Saved entries:
========================

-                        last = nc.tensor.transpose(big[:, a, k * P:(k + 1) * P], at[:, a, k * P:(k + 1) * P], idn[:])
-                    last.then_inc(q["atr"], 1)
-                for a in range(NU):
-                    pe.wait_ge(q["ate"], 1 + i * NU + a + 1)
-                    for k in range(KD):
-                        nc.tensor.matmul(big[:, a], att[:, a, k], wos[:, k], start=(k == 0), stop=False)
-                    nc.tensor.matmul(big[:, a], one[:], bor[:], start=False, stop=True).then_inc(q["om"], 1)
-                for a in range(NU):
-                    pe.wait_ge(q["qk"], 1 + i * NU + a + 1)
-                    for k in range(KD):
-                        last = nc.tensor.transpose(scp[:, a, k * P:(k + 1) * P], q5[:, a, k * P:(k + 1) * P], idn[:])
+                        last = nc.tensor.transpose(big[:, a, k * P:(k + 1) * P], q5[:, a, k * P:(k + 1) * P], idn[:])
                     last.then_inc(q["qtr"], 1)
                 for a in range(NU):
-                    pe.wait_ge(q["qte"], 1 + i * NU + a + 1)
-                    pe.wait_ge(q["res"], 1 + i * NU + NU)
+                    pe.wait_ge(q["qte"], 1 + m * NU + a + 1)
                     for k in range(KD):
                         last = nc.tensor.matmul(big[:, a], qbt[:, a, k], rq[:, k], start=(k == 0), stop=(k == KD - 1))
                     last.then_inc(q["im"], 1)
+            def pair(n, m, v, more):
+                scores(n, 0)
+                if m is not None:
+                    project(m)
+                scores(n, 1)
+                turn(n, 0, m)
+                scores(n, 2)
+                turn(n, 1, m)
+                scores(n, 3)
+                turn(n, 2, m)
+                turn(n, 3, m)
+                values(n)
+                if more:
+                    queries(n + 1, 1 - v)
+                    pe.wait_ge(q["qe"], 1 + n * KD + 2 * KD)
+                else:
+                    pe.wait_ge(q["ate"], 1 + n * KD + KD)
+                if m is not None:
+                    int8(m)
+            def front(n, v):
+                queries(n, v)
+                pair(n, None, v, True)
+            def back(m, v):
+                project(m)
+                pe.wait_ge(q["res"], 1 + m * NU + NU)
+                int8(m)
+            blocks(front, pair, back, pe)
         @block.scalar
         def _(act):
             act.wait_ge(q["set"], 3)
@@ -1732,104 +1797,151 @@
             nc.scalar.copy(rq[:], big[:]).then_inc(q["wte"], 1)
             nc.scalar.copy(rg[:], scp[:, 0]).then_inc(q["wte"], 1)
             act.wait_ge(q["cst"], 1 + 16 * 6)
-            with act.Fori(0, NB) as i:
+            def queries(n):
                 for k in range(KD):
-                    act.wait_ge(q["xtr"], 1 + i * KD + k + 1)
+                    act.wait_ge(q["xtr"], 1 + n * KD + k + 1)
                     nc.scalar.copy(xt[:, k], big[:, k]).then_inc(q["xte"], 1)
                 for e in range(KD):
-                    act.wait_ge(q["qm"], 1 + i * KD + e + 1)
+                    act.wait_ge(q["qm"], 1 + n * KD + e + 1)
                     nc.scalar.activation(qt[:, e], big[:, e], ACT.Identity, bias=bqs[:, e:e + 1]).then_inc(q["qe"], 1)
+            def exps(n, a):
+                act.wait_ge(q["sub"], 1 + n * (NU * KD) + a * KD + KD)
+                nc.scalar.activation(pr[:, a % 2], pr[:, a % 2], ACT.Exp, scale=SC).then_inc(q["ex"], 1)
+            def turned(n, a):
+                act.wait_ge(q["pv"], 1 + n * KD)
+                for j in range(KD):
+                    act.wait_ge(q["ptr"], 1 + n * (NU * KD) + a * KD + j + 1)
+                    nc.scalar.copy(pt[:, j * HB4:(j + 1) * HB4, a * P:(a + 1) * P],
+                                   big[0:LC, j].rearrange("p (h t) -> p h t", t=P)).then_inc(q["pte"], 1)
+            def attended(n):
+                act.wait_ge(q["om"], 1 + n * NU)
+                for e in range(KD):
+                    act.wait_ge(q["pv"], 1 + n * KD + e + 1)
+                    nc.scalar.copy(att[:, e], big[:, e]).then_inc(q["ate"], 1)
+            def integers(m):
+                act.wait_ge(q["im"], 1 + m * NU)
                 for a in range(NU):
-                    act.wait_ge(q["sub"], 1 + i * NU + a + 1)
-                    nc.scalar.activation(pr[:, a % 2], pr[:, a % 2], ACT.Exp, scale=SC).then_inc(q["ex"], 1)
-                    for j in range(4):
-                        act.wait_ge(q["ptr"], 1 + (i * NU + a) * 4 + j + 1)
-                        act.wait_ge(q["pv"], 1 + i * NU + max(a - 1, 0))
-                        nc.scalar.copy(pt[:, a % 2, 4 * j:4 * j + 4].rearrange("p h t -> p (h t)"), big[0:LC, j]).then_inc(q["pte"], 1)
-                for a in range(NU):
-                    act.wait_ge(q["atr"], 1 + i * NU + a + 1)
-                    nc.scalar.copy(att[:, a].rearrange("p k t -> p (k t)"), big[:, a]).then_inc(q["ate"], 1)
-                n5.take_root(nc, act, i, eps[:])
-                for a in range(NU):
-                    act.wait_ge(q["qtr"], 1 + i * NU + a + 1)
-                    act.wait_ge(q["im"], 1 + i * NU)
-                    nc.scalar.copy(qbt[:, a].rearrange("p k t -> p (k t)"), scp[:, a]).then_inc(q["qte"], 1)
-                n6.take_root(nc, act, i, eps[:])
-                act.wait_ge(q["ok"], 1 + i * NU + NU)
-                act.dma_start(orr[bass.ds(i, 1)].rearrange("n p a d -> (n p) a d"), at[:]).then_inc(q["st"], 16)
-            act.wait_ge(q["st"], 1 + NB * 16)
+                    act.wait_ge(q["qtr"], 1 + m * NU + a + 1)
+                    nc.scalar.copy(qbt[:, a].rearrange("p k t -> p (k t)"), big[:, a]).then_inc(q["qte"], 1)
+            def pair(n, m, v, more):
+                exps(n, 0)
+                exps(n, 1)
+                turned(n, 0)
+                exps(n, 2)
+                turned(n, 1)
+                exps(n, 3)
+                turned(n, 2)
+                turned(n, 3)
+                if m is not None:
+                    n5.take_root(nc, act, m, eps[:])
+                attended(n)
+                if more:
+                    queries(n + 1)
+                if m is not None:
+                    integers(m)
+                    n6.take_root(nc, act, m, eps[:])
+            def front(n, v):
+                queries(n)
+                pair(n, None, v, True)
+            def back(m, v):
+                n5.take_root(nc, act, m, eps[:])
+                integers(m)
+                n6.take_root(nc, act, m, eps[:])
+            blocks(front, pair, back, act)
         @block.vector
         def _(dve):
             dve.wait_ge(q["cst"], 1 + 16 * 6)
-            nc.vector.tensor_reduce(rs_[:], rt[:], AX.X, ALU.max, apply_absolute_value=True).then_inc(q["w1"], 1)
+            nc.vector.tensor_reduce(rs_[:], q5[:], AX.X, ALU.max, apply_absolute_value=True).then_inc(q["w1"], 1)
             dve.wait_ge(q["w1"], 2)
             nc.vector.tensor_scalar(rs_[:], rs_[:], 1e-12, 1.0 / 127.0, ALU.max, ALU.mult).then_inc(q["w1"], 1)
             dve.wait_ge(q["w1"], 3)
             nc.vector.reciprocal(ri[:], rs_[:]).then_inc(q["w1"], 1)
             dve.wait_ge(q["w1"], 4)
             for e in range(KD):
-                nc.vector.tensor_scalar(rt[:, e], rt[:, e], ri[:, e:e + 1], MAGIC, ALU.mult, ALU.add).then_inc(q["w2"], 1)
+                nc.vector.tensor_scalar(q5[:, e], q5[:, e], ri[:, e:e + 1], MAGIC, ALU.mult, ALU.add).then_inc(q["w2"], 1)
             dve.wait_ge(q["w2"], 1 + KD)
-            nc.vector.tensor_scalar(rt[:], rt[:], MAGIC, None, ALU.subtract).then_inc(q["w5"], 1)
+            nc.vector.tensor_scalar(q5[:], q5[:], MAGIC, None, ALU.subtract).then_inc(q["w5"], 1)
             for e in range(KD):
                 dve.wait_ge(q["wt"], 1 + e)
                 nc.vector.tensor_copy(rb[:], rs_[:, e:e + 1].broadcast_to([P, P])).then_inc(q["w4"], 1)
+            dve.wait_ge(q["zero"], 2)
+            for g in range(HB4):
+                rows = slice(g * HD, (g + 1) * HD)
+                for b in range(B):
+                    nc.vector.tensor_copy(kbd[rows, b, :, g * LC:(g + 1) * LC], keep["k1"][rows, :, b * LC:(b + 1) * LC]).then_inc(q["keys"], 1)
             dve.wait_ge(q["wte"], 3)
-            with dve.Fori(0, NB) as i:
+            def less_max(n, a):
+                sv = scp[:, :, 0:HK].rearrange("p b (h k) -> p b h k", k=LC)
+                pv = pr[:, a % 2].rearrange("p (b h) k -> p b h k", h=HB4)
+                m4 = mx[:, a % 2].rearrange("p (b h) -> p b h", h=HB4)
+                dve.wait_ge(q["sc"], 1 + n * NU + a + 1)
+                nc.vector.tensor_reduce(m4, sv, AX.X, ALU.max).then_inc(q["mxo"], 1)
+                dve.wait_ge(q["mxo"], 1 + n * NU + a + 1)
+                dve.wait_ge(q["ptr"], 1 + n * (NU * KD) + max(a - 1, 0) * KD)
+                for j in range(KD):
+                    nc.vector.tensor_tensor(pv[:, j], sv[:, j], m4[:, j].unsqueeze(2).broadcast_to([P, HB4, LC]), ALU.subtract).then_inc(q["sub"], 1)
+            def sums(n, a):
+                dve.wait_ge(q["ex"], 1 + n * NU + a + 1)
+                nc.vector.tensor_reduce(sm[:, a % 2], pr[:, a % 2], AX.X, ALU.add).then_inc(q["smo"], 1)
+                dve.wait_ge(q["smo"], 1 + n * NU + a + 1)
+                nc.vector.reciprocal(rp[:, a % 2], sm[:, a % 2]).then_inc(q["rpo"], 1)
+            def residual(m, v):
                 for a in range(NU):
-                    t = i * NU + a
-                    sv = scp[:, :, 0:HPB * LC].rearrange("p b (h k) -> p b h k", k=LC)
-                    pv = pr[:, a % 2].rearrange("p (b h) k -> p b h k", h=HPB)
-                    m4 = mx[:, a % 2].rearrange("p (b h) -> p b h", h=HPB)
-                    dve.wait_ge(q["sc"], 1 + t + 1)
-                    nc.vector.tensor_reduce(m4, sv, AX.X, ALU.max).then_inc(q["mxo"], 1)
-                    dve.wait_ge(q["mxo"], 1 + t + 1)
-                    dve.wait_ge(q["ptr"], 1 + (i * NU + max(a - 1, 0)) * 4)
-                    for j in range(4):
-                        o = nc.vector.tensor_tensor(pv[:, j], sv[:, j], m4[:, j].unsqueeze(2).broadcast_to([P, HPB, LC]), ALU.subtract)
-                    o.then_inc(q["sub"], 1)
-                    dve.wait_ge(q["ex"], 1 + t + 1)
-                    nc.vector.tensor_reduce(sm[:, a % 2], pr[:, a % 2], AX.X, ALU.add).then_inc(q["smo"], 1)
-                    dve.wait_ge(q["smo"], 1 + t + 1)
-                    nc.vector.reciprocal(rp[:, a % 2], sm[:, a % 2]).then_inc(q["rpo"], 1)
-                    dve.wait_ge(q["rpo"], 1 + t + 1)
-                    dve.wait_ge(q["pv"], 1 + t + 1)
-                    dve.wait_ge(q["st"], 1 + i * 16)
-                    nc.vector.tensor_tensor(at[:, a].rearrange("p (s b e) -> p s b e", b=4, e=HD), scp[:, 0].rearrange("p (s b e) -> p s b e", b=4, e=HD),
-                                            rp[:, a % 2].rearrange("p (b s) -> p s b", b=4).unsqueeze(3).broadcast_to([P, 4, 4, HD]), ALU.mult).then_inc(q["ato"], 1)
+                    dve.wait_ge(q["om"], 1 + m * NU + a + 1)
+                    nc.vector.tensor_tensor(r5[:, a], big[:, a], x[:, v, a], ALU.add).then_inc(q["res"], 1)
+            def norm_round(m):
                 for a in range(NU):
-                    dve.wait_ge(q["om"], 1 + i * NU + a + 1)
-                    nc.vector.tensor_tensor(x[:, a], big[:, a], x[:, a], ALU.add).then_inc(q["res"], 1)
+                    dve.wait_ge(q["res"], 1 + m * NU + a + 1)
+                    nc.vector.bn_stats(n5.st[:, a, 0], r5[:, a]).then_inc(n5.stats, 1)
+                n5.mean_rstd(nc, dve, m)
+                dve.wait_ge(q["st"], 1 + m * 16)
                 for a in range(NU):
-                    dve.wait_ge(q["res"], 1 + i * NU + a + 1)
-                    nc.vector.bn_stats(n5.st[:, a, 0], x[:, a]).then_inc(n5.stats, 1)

========================

Your reply must contain exactly the lines from the first line of the data through the line holding "nc.tensor.transpose(scp[:, a, k", and nothing more.

-                        last = nc.tensor.transpose(big[:, a, k * P:(k + 1) * P], at[:, a, k * P:(k + 1) * P], idn[:])
-                    last.then_inc(q["atr"], 1)
-                for a in range(NU):
-                    pe.wait_ge(q["ate"], 1 + i * NU + a + 1)
-                    for k in range(KD):
-                        nc.tensor.matmul(big[:, a], att[:, a, k], wos[:, k], start=(k == 0), stop=False)
-                    nc.tensor.matmul(big[:, a], one[:], bor[:], start=False, stop=True).then_inc(q["om"], 1)
-                for a in range(NU):
-                    pe.wait_ge(q["qk"], 1 + i * NU + a + 1)
-                    for k in range(KD):
-                        last = nc.tensor.transpose(scp[:, a, k * P:(k + 1) * P], q5[:, a, k * P:(k + 1) * P], idn[:])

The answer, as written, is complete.